═══ Given information

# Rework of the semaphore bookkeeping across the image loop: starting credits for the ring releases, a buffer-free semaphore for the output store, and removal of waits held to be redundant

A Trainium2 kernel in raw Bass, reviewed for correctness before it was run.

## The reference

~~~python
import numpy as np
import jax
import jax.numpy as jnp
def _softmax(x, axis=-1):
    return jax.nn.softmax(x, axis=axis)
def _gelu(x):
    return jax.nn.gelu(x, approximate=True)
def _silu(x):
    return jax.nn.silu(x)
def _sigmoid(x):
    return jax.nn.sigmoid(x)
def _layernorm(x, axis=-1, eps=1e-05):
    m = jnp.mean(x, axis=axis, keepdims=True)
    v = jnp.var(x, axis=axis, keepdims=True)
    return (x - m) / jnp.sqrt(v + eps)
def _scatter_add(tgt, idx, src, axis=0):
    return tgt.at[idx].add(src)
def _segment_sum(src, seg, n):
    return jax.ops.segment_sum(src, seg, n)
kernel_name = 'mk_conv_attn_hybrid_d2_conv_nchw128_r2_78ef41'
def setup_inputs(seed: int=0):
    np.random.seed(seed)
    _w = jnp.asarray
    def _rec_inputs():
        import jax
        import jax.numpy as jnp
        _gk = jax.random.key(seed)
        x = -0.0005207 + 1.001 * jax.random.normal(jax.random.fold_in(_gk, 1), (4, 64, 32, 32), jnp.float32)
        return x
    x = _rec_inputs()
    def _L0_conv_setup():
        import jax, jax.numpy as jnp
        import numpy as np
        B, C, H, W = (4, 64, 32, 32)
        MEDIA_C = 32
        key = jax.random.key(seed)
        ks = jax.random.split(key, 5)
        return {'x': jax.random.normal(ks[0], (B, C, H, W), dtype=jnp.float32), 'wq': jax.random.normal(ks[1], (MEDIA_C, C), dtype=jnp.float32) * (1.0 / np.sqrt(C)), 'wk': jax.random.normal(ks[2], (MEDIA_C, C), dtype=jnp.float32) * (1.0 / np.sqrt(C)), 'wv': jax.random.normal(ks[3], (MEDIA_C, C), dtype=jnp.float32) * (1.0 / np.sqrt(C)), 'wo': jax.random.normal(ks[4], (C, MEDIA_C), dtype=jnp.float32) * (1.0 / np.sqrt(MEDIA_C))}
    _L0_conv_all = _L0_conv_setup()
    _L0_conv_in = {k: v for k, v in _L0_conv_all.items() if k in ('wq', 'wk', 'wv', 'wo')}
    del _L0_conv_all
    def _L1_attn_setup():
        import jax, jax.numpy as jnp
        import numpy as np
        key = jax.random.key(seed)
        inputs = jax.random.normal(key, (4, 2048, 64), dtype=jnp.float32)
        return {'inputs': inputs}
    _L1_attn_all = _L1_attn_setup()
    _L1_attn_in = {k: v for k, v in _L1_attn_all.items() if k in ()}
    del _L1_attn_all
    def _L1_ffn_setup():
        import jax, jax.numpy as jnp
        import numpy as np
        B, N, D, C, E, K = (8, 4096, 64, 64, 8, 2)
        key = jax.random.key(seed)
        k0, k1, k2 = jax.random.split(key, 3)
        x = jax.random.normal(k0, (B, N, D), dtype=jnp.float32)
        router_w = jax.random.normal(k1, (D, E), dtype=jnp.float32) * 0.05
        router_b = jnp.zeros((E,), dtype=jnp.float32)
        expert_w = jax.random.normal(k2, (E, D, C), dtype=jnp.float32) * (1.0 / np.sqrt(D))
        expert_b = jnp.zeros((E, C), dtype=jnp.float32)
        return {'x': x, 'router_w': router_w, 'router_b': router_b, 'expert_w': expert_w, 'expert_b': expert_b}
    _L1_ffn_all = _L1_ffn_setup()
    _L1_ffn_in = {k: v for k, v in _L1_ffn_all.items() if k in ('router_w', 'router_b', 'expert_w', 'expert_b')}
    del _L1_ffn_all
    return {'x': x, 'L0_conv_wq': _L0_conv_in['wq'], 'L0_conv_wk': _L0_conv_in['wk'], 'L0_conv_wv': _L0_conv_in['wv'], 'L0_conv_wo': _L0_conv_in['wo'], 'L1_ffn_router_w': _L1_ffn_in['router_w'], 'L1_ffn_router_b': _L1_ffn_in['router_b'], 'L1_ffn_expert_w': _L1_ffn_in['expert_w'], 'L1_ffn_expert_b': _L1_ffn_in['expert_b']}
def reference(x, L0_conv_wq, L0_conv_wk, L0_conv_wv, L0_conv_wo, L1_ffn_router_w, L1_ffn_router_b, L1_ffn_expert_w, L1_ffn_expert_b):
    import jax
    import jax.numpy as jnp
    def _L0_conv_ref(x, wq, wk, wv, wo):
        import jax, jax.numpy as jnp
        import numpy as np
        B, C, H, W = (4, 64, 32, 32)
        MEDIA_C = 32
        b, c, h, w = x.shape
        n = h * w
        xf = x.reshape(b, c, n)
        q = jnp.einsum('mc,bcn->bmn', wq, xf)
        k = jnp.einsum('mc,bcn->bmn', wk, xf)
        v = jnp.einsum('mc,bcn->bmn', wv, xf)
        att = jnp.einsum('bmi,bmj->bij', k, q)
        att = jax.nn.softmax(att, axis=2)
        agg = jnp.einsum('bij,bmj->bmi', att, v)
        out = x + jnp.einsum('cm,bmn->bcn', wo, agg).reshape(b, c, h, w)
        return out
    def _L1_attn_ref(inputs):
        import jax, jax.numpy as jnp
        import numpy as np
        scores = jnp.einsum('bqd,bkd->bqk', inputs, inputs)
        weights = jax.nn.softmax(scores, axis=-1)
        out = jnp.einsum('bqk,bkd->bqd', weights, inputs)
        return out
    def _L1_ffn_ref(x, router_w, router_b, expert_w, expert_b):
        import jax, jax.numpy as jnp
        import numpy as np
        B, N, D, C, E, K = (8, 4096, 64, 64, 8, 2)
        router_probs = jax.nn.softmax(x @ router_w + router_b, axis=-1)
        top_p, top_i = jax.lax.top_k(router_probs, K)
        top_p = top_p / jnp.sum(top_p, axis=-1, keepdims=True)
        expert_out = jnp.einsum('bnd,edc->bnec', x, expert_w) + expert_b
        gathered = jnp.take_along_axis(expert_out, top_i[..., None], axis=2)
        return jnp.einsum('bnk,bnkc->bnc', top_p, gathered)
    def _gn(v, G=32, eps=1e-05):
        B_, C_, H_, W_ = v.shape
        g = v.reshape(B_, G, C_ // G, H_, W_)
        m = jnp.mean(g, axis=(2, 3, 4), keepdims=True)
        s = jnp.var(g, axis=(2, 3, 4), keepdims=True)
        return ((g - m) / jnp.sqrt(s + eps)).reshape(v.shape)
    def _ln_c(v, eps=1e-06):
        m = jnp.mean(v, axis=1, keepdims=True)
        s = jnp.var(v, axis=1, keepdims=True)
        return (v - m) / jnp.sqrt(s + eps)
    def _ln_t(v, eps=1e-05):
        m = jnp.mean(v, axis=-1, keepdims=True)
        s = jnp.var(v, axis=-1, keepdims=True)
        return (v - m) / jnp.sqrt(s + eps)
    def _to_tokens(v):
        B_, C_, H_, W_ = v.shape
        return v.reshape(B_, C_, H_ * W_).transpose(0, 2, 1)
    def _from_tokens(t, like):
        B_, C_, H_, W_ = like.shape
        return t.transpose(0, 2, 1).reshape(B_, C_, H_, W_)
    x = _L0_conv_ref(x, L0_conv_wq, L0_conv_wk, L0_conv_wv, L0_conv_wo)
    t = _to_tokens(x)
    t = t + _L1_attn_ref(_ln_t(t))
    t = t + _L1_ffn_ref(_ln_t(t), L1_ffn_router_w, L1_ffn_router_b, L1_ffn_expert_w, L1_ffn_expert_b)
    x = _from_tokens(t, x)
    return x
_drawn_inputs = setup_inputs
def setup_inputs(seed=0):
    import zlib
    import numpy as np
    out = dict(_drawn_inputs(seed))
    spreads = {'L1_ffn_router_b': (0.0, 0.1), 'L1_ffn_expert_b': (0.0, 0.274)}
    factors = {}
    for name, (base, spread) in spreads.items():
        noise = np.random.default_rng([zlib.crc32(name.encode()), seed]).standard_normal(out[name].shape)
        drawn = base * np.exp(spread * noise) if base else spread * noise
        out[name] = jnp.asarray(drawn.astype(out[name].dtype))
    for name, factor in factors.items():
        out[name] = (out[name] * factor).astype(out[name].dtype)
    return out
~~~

══════

| Activity |
Search the entries above for the word "reference" and count the lines that hold it. Reply with only that number.

| Output of the task |
2